Pertemuan singkat dan menegangkan tadi membuat Misaki masih merasakan intimidasi yang nyata.
Beberapa hari belakangan ini sungguh menguras energinya.
Permintaan sang playboy, bertemu Eikichi, dan terakhir Miyamoto-san membuatnya tak habis pikir dosa apa yang ia perbuat di masa lalu.
Kamar apartemennya sunyi. Sepertinya lelaki itu belum balik juga. Ini, kan, sudah hari ketiga. Apakah dia lupa? Entah kenapa dia sedikit kecewa.
Hah?
Kecewa?
Kenapa?
Kecewa karena tak jadi dengan rencana mereka, atau karena uang lima ratus juta yen akan melayang begitu saja? Kalau dipikir-pikir, darimana lelaki itu bakal mendapat sebanyak itu sebagai bayarannya? Itu jumlah yang tak sedikit. Kerja rodi sampai hidungnya mimisan pun ia tak akan mampu mendapat uang sebanyak itu dari hasil kerja paruh waktunya. Untungnya saat ini dia bisa bertahan sebagai penulis.
Pekerjaan lelaki itu apa, sih? Ini baru terbersit di benaknya.
Jika dilirik dari penampilannya, mungkin ia seumuran dengan Misaki. Pekerjaan apa seusia dia yang bisa menghamburkan uang sebanyak itu demi acara resmi sehari?
Perasaannya tak enak.
Selama ini, dari cerita n****+ atau komik yang ia amati, hanya ada beberapa jalan mendapat uang dengan mudah seperti air keran terbuka di usia seperti itu, salah satunya adalah perbuatan melanggar hukum alias kriminal.
Tunggu!
Sebuah dugaan menusuk otaknya dengan cepat, pikiran buruk merayapi otaknya.
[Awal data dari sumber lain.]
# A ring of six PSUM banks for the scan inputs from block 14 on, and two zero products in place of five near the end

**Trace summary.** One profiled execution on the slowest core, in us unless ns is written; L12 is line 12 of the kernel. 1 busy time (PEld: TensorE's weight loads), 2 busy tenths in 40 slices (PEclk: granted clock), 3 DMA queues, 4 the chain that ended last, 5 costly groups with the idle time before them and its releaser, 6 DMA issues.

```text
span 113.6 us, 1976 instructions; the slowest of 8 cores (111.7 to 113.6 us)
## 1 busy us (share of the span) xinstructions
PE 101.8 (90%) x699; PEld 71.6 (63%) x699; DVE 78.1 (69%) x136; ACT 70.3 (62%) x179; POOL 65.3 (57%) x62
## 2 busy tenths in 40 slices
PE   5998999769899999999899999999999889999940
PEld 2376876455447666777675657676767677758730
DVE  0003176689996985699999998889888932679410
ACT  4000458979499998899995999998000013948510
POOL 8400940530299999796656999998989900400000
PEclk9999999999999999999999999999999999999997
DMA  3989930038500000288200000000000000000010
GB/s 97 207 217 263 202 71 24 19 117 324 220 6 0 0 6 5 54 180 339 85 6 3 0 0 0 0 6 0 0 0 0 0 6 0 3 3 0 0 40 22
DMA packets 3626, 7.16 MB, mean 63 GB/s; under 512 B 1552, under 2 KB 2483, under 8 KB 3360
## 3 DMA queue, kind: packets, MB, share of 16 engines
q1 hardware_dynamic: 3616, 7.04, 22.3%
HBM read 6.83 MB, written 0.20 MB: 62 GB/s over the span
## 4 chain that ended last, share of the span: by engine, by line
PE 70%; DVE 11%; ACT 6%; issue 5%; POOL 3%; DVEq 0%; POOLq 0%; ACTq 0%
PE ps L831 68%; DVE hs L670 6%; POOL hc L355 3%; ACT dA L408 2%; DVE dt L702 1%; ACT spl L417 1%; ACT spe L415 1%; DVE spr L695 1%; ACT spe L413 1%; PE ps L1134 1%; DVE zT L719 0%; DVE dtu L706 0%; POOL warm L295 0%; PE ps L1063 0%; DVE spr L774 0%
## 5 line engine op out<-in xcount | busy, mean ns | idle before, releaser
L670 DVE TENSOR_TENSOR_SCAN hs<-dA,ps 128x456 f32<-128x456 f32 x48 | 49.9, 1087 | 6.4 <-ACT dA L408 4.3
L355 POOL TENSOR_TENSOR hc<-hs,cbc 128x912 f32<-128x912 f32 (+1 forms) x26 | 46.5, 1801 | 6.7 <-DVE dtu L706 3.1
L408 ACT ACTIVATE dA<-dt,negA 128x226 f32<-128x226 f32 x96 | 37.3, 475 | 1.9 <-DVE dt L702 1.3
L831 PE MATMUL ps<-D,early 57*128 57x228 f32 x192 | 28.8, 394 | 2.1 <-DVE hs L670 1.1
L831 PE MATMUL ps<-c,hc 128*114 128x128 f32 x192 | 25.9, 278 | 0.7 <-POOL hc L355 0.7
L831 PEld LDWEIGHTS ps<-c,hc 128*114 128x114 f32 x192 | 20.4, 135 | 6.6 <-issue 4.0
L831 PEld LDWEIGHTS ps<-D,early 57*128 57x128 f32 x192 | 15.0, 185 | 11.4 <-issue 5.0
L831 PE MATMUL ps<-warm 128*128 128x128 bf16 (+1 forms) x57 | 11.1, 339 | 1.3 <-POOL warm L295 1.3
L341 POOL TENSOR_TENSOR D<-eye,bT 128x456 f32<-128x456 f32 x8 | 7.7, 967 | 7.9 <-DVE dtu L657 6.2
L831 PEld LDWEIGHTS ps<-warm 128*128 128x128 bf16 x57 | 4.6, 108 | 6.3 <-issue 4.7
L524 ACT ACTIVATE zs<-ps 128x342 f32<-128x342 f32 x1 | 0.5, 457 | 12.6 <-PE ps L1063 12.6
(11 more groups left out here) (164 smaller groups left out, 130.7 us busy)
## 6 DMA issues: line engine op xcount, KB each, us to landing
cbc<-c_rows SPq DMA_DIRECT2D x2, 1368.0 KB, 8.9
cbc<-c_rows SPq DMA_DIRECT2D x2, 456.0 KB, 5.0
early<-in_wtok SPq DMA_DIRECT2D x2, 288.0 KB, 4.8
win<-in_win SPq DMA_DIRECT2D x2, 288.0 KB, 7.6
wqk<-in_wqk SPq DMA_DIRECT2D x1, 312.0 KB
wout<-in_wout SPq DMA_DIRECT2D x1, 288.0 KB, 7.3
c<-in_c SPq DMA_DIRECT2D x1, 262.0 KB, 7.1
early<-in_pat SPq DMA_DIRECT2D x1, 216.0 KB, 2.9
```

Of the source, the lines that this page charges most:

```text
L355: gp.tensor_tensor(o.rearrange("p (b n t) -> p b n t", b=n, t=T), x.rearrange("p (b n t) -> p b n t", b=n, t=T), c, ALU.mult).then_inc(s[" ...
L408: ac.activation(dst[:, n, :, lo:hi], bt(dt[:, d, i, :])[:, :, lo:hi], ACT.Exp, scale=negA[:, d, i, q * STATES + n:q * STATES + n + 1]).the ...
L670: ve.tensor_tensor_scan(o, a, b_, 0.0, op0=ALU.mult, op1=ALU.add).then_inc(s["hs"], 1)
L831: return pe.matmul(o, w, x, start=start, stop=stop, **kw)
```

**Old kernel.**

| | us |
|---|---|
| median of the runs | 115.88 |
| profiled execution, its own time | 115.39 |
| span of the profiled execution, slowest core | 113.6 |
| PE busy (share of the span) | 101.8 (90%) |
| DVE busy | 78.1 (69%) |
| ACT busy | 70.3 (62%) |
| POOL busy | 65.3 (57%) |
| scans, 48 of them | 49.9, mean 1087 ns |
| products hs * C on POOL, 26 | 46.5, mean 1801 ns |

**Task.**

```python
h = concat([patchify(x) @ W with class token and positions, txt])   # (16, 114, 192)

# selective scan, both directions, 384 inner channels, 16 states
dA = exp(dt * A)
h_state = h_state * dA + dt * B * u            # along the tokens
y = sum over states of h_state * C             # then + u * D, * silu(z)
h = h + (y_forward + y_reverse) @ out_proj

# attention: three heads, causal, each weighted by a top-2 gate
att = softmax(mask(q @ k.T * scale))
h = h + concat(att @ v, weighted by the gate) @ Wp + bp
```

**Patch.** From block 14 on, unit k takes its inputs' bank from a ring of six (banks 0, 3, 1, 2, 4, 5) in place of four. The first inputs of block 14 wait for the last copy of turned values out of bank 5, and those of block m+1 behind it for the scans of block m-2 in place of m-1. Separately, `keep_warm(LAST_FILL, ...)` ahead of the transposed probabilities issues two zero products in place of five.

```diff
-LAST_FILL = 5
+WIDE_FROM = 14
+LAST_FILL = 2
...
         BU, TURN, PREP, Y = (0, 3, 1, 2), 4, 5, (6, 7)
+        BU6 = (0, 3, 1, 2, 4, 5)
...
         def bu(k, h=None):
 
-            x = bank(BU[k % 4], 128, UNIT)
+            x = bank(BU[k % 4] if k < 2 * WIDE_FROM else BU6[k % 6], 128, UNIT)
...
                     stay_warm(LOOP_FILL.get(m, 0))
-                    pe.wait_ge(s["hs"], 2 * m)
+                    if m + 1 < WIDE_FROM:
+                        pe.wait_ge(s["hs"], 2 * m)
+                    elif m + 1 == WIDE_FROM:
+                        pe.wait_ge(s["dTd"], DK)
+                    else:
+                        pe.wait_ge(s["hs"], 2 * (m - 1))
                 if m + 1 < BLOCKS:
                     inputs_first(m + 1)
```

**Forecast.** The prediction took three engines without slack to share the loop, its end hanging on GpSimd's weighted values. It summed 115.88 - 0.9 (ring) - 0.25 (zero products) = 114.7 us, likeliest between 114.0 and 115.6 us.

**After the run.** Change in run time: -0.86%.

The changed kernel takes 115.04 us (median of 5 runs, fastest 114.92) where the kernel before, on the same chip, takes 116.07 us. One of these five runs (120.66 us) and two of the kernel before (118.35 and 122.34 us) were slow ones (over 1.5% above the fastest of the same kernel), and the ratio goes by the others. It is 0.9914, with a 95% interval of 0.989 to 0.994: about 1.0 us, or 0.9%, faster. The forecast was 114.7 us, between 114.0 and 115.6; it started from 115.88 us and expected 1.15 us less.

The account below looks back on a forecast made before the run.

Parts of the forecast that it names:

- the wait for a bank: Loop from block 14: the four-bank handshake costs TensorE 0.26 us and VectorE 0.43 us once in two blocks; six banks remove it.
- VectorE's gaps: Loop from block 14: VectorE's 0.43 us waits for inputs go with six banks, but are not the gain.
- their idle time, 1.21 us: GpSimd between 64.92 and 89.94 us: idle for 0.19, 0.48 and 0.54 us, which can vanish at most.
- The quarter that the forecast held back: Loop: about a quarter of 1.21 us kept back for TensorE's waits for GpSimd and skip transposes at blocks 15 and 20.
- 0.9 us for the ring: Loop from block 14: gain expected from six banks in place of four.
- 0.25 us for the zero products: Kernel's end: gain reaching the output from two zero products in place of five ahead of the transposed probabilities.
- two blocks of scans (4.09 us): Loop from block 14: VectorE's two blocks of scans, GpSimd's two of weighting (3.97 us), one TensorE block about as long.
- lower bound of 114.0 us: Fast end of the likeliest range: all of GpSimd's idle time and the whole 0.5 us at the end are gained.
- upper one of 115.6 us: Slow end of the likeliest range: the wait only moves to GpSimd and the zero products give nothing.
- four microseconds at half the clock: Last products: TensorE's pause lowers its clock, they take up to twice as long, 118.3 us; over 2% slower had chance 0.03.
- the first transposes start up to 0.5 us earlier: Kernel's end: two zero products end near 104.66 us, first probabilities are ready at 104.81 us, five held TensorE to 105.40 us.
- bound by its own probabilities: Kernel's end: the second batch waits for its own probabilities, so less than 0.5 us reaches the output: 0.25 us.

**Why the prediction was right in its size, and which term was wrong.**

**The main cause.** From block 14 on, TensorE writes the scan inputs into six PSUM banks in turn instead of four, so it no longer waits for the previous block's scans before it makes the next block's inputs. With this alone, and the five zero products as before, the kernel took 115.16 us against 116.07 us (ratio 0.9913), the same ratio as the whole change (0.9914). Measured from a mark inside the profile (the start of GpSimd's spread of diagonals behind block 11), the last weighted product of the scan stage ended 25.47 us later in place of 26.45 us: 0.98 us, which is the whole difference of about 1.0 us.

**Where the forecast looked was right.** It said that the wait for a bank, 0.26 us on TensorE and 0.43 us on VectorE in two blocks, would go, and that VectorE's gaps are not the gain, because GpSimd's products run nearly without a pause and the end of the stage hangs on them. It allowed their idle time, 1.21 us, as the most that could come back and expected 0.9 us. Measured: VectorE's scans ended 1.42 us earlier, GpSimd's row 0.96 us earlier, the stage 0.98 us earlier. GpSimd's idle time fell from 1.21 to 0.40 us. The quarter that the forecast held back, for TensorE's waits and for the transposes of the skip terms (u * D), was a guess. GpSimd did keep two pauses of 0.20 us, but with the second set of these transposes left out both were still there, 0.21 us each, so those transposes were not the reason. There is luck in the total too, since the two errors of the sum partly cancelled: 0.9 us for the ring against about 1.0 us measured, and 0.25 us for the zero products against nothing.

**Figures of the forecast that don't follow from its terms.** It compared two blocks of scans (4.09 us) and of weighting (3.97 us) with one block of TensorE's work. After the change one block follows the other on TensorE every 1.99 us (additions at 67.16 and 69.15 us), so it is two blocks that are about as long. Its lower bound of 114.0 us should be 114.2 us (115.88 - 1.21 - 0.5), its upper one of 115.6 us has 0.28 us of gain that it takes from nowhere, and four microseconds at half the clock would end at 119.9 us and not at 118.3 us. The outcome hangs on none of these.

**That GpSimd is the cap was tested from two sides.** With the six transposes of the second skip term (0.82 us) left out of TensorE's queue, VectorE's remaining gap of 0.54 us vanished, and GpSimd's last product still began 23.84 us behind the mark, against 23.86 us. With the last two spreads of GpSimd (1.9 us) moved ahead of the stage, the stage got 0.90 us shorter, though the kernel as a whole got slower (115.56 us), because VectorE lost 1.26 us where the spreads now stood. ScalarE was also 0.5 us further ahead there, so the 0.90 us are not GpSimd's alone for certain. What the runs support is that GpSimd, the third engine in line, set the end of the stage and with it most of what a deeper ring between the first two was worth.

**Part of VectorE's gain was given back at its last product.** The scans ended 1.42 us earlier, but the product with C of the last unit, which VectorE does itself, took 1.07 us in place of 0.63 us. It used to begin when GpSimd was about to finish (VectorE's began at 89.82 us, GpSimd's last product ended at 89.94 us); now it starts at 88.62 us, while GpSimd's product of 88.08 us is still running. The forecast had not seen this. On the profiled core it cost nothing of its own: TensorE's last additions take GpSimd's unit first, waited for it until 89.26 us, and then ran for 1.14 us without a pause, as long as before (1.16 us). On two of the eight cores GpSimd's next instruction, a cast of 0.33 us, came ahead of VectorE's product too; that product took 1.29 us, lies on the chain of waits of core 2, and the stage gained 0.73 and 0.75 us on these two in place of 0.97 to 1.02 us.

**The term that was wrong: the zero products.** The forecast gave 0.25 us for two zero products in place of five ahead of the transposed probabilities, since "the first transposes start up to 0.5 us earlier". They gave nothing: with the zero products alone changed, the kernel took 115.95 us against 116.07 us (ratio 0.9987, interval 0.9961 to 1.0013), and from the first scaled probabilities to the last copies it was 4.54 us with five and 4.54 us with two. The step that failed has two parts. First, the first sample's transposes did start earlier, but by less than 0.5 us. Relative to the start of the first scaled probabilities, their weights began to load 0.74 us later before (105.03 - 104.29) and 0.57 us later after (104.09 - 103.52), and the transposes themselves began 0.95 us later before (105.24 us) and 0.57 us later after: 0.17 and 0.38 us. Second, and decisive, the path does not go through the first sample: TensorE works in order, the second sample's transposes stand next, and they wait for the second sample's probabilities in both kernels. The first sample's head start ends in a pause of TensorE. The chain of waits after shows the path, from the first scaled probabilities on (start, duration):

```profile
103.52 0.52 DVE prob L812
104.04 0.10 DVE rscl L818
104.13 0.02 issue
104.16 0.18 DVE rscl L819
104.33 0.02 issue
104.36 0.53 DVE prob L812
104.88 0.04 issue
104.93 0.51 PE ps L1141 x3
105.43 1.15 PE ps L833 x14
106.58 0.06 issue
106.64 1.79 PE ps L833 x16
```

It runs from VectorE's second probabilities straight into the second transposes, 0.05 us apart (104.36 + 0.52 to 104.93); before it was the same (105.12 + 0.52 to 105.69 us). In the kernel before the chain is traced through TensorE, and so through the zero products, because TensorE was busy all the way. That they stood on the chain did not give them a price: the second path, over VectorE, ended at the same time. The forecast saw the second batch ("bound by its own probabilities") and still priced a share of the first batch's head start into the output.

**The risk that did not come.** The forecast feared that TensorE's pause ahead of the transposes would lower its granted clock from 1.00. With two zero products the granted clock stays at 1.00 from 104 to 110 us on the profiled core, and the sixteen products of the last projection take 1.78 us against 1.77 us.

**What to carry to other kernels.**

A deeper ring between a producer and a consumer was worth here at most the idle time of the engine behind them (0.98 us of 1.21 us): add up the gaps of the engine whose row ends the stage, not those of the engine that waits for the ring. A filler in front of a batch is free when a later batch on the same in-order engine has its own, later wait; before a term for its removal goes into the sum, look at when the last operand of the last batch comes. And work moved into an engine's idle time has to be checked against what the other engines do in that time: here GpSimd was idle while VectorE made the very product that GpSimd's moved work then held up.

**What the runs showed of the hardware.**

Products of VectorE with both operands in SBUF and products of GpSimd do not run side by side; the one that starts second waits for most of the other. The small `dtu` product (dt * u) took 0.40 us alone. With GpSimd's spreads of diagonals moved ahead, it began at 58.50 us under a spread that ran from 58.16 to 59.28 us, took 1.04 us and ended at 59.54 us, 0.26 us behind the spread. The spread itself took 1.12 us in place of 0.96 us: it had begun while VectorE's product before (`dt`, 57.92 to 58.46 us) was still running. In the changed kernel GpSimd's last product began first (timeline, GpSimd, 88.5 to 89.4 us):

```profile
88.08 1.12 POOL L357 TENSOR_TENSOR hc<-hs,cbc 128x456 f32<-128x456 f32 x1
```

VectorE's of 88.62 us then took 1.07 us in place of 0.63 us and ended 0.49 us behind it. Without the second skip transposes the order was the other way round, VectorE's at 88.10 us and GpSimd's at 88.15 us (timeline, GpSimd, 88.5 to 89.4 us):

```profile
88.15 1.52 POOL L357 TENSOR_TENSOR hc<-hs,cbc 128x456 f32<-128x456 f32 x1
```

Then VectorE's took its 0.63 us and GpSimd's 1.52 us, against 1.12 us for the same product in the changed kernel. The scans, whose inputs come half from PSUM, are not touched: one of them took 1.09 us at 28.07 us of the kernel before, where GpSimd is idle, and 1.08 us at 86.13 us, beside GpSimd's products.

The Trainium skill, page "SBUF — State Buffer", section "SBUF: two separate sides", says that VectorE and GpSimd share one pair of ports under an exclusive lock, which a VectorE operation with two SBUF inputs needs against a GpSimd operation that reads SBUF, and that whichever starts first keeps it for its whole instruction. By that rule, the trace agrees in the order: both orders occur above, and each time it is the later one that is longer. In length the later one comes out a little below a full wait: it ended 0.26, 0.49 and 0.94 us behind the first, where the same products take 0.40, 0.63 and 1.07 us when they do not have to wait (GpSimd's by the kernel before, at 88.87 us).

Di-dia bukan GIG*LO, KAN???
Napas Misaki tercekat memikirkannya.
Selama ini, dia memang suka membawa banyak wanita ke apartemennya dan sama sekali tak ada yang protes, bahkan sampai suara-suara tak menyenangkan dan memalukan terdengar pun, para penghuni apartemen tak ada yang muncul dan memaki-makinya karena berbuat tak senonohnya. Disuapkah mereka?
Pikirannya berkeliaran ke mana-mana, jika sampai benar ia seperti itu, maka uang lima ratus juta yen yang akan diterimanya adalah uang instan yang dikumpulkan dengan cara yang membuatnya mual!
Memikirkannya saja dengan banyak wanita membuat bulu kuduknya merinding, perutnya bergejolak hebat.
Tubuhnya terlalu lelah saat ini, maka disimpan-nyalah pemikiran rumit itu sejenak. Ia meraih boneka beruang besar, menyandarkannya ke tembok lalu tidur di pangkuan boneka itu.
Rasanya, badannya remuk redam setelah bekerja semalam suntuk.
Tidur adalah obat terbaik untuk pikirannya saat ini. Semua hal buruk dan membuat hatinya cemas disingkirkannya jauh-jauh.
Sebelum menutup mata dan memasuki dunia mimpi, ia tersenyum ke arah foto keluarganya.
Eikichi...
Tetangganya sejak kecil.
Senpai panutannya.
Meski ia tak membenci Eikichi, namun ia tak mau menyentuh apa pun yang berkaitan dengan masa lalunya yang buruk, tidak jelas, dan penuh rasa horor mengintimidasi.
Bagaimana mungkin dia dengannya santai menanggapi kemunculan Eikichi dalam hidupnya kembali setelah tragedi itu?
Otaknya sudah tak waras, kah?
"Apakah semua akan baik-baik saja?" ia tersenyum samar-samar. "Ayah, cepatlah sadar... firasatku buruk sekali dengan kehadiran Eikichi..."
Ia pun tertidur lelap dalam kesunyian pagi itu.